Treating Depression With Tongue Firmly In Cheek

, , , , , | Healthy | January 17, 2018

(On my most recent office visit, I get some coffee but am hustled into a room before I can mix in cream or sugar. I spot a container of tongue depressors and grab one to stir. The nurse chuckles a bit at my audacity, but it makes perfect sense to me; it’s just like any other wooden coffee stirrer. Then, I have a bright idea. A few moments later my doctor walks in:)

Me: “I think I need Zoloft for my tongue.”

Doctor: “Why is that?”

Me: “It’s been depressed.”

(I got the laugh I hoped for. Nice to have a doctor with a sense of humor.)

Enough To Bring Tears To Your (Infected) Eyes

, , , , , | Healthy | January 16, 2018

(A customer comes in for a contact lens appointment. Their last appointment was nearly two years previous. They have an eye infection, so we bill them for a medical treatment visit.)

Customer: “What is this charge here? I wasn’t charged for this last time.”

Me: “Last time, you didn’t have an eye infection. We had to charge you a copay for that because of your medical insurance.”

Customer: “You didn’t ask me before doing all that; you can’t charge me for it.”

Me: “But you did want contact lenses, right?”

Customer: “Obviously.”

Me: “The doctor can’t give them to you until that eye infection is cleared up; that’s why this was a medical visit.”

Customer: “Well, the eye infection was your fault, anyway.”

Me: “Umm, but it was from over-wearing your contacts, correct?”

Customer: “Yes, but that’s your fault.”

Me: “Ma’am, you made a three-months supply of contacts last 20 months. I’m quite sure we didn’t recommend you do that.”

Customer: “Well, the contacts are too expensive! I couldn’t afford enough of them.”

Me: “Then, might I recommend you get glasses instead? We have a large selection of frames to choose from.”

Customer: “Glasses make people look stupid.”

Me: *laughs awkwardly, as all the other employees wear glasses, as do I* “Well, actually…”

Customer: “I don’t want glasses; I want contacts, and I’m not going to pay for things I didn’t ask for. If you don’t want people to get eye infections, you need to sell contacts cheaper.”

Me: “Ma’am, if you don’t pay for your visit, we cannot provide you with a prescription for contacts.”

Customer: “That’s just unprofessional!” *pays and then flounces out of office*

Bean There, Done Cat

, , , , , , | Healthy | January 16, 2018

(I am playing with one of the clinic cats, Bean, and toss a toy to him. Unfortunately, I miss and hit him in the face, though he doesn’t seem to mind. Bean is cute, but he’s not the brightest cat ever. Later, I am telling the vet about it.)

Me: “I feel kind of bad. I beaned Bean in the head with a toy.”
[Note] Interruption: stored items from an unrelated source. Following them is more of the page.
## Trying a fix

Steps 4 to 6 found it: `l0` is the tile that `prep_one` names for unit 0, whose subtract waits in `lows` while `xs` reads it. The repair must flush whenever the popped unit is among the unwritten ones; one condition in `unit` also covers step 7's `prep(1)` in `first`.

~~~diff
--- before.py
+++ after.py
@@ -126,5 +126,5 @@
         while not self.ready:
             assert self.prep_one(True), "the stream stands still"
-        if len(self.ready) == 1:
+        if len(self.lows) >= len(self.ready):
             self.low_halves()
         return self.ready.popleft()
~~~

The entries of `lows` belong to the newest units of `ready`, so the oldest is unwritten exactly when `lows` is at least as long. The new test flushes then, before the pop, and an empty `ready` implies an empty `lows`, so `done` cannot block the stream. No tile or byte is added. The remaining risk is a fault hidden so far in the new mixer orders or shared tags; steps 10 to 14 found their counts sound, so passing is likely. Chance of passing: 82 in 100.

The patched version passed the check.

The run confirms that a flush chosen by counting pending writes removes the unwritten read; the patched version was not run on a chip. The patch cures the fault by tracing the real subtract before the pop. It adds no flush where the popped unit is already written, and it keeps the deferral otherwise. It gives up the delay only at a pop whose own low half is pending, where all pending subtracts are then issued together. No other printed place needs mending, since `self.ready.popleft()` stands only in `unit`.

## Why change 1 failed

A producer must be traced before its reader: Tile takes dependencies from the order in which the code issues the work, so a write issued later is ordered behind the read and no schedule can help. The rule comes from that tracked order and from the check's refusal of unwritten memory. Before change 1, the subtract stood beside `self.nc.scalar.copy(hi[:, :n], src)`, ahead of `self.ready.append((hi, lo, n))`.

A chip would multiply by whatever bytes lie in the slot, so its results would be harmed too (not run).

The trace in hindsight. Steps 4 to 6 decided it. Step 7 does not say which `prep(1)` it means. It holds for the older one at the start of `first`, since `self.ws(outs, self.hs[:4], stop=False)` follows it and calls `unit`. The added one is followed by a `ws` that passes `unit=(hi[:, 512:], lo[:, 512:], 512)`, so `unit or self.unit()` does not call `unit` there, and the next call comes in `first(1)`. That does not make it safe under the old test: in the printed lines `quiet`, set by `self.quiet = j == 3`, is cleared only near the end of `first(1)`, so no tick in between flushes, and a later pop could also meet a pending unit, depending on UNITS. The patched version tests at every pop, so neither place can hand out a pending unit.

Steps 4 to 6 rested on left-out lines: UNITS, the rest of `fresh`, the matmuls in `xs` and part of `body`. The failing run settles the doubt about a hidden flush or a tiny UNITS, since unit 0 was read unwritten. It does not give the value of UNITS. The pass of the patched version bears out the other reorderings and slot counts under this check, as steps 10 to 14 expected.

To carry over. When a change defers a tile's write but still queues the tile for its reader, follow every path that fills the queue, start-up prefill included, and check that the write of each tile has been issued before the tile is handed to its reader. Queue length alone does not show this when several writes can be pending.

Doctor: “That’s okay; there’s nothing up there, anyway.”

The Needling Issue Doesn’t Have To Be

, , , , | Healthy | January 16, 2018

Due to a chronic condition, I needed to have a series of blood tests done, some of which required larger gauge needles than normal. I headed to the hospital closest to my apartment in Tokyo, waited to see the specialist, and got my notes to take to the blood draw lab reception.
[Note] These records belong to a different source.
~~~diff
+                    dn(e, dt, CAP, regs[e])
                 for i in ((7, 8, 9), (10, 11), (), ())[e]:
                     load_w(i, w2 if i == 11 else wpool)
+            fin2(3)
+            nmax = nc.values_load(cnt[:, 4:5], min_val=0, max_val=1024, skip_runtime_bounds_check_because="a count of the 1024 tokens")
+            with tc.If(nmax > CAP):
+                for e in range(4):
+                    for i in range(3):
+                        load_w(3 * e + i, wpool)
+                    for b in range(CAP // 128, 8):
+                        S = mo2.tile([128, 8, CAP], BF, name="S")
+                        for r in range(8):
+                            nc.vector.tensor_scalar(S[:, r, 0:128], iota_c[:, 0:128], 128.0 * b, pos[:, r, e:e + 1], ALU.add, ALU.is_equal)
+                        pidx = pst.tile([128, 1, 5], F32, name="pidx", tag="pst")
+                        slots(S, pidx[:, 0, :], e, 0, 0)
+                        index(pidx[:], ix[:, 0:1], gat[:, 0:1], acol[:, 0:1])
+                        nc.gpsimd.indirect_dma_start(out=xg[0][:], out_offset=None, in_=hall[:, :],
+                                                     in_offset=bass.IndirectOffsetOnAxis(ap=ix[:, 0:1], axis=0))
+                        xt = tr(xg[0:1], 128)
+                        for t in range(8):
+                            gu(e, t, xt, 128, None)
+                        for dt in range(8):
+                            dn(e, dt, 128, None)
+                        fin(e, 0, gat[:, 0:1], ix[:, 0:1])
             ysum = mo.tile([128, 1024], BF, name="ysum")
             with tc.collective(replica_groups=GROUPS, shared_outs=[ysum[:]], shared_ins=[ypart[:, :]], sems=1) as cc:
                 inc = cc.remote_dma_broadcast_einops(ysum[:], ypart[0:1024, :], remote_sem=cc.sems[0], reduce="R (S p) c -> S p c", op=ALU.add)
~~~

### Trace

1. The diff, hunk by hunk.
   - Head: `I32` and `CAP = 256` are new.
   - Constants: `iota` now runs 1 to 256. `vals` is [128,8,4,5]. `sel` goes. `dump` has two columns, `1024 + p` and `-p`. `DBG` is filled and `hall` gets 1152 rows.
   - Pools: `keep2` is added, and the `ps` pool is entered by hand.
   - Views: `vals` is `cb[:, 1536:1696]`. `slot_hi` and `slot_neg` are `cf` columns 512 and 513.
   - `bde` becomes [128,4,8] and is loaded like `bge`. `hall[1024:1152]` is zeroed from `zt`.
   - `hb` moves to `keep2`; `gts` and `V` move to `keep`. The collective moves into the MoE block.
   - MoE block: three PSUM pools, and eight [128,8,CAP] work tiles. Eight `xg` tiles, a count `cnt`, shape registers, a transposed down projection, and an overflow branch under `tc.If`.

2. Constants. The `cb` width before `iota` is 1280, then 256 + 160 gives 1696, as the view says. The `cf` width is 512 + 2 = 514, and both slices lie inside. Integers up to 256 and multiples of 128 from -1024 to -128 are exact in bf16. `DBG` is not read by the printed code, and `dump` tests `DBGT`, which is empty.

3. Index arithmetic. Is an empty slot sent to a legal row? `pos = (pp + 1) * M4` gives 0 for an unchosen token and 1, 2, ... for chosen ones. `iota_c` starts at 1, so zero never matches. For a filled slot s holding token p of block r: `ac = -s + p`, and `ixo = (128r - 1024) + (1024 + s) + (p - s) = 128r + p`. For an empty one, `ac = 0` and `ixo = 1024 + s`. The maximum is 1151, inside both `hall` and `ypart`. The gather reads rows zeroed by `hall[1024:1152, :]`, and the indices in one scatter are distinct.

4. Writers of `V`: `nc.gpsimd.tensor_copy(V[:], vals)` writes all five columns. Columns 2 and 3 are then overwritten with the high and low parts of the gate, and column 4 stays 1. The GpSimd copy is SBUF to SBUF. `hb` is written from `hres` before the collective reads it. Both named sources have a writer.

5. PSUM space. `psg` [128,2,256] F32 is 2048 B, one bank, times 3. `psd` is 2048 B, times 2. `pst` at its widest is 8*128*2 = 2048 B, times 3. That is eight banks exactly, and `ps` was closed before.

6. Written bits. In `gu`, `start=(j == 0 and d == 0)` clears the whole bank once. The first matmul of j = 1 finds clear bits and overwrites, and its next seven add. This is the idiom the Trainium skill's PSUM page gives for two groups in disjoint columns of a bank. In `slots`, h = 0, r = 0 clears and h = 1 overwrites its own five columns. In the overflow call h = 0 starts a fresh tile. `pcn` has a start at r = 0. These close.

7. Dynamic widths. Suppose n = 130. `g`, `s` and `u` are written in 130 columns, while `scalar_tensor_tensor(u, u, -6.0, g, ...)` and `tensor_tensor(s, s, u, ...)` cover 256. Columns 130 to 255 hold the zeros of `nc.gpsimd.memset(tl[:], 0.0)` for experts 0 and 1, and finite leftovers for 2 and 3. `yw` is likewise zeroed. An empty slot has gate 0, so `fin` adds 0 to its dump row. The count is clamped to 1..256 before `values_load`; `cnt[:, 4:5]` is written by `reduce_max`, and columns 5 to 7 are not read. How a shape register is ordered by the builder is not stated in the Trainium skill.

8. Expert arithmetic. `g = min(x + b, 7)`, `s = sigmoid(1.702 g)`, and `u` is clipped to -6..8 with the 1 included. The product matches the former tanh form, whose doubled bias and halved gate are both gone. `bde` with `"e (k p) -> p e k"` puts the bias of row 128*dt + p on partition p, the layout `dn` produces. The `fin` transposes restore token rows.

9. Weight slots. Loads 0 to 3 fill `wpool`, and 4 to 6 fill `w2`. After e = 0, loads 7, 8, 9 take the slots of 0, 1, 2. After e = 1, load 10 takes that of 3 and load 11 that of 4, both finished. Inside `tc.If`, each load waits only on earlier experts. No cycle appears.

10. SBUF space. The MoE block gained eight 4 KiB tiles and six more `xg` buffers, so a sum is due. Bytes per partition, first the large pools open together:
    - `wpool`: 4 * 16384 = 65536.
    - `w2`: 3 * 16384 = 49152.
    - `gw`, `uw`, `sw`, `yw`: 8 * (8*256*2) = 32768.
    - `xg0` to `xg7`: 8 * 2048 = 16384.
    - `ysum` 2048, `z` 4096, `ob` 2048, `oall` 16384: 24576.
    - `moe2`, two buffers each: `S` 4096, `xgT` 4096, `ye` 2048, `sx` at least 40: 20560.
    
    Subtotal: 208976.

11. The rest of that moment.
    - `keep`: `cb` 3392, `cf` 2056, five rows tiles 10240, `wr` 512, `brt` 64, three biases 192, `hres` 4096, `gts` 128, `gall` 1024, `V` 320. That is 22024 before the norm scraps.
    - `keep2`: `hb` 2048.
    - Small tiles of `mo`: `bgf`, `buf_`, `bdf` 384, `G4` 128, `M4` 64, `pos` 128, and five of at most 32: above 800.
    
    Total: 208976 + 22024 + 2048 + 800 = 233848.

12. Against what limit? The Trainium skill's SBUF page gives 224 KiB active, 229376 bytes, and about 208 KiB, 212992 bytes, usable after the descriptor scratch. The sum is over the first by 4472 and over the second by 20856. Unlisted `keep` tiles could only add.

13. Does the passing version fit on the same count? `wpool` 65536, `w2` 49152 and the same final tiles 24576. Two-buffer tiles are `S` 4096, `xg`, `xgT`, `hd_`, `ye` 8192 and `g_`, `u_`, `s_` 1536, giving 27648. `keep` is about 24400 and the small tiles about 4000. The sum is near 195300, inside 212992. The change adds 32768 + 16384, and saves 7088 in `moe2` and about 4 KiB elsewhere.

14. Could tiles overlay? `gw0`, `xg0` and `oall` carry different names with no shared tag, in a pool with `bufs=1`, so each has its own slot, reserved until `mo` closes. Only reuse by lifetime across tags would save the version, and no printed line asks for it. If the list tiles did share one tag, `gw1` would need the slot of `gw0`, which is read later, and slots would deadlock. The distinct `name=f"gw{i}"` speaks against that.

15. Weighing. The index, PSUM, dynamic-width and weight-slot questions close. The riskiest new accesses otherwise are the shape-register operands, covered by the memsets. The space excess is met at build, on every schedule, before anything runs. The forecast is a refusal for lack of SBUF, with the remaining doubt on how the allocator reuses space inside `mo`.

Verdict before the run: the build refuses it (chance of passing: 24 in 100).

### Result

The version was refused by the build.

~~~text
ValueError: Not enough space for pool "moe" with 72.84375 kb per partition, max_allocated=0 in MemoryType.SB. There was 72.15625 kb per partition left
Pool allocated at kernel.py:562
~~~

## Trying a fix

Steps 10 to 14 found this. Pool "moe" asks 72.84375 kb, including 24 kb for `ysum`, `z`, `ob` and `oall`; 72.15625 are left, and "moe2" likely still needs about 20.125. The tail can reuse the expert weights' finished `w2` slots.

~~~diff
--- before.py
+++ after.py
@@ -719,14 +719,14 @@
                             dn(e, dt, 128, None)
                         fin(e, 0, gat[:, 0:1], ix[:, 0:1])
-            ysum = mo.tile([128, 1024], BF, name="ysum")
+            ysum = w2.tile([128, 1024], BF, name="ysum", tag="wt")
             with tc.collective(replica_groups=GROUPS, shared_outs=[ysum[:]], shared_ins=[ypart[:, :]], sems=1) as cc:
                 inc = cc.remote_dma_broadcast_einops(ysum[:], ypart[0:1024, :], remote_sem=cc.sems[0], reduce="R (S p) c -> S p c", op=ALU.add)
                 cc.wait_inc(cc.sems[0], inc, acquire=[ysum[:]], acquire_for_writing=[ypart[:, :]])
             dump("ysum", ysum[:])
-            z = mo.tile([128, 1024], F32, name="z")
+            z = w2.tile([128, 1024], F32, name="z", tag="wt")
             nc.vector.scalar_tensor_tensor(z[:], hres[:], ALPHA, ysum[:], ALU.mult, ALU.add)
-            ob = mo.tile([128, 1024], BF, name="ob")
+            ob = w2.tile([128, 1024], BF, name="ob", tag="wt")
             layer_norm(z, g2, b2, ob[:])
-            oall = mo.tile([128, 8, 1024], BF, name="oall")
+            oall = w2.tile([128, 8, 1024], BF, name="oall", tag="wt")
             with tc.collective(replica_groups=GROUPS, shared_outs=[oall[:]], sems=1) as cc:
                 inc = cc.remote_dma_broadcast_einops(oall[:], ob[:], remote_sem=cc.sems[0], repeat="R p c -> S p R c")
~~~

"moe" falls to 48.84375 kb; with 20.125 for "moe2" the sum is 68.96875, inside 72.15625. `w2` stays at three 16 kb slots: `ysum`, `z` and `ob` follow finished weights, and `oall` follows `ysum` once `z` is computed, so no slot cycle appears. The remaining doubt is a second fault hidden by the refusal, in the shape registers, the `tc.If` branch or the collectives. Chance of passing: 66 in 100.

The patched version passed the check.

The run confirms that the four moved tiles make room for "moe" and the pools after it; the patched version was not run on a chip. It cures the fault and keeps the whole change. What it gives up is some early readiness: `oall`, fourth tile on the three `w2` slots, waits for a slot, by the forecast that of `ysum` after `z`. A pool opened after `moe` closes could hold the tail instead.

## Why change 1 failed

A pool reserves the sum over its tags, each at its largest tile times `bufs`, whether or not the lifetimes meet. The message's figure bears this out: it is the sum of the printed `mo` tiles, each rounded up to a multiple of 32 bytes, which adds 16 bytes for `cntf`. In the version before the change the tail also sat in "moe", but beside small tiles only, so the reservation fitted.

The intake nurses were a bit flustered to be treating me, but my Japanese was good enough that I got through the first steps just fine. Then, I headed into the blood test room and the nurse there started telling me that the tests would hurt, the needles are pretty big, etc., and that in Japan, they don’t use skin-numbing cream. I assured her that I’d be fine, but she didn’t believe me and stomped out of the room to find a nurse that spoke English, despite the fact that we had been conversing in Japanese just fine.

I took off my cardigan, and my heavily-tattooed arms were now visible, right when the nurse came back, dragging a young doctor behind her. He looked at me and said to the nurse, “I think she’s okay with needles,” then burst out laughing as the nurse just gawked at me. Turns out I was the first foreign patient she’d ever taken blood from and she was terrified I’d flip out or faint because of the needles.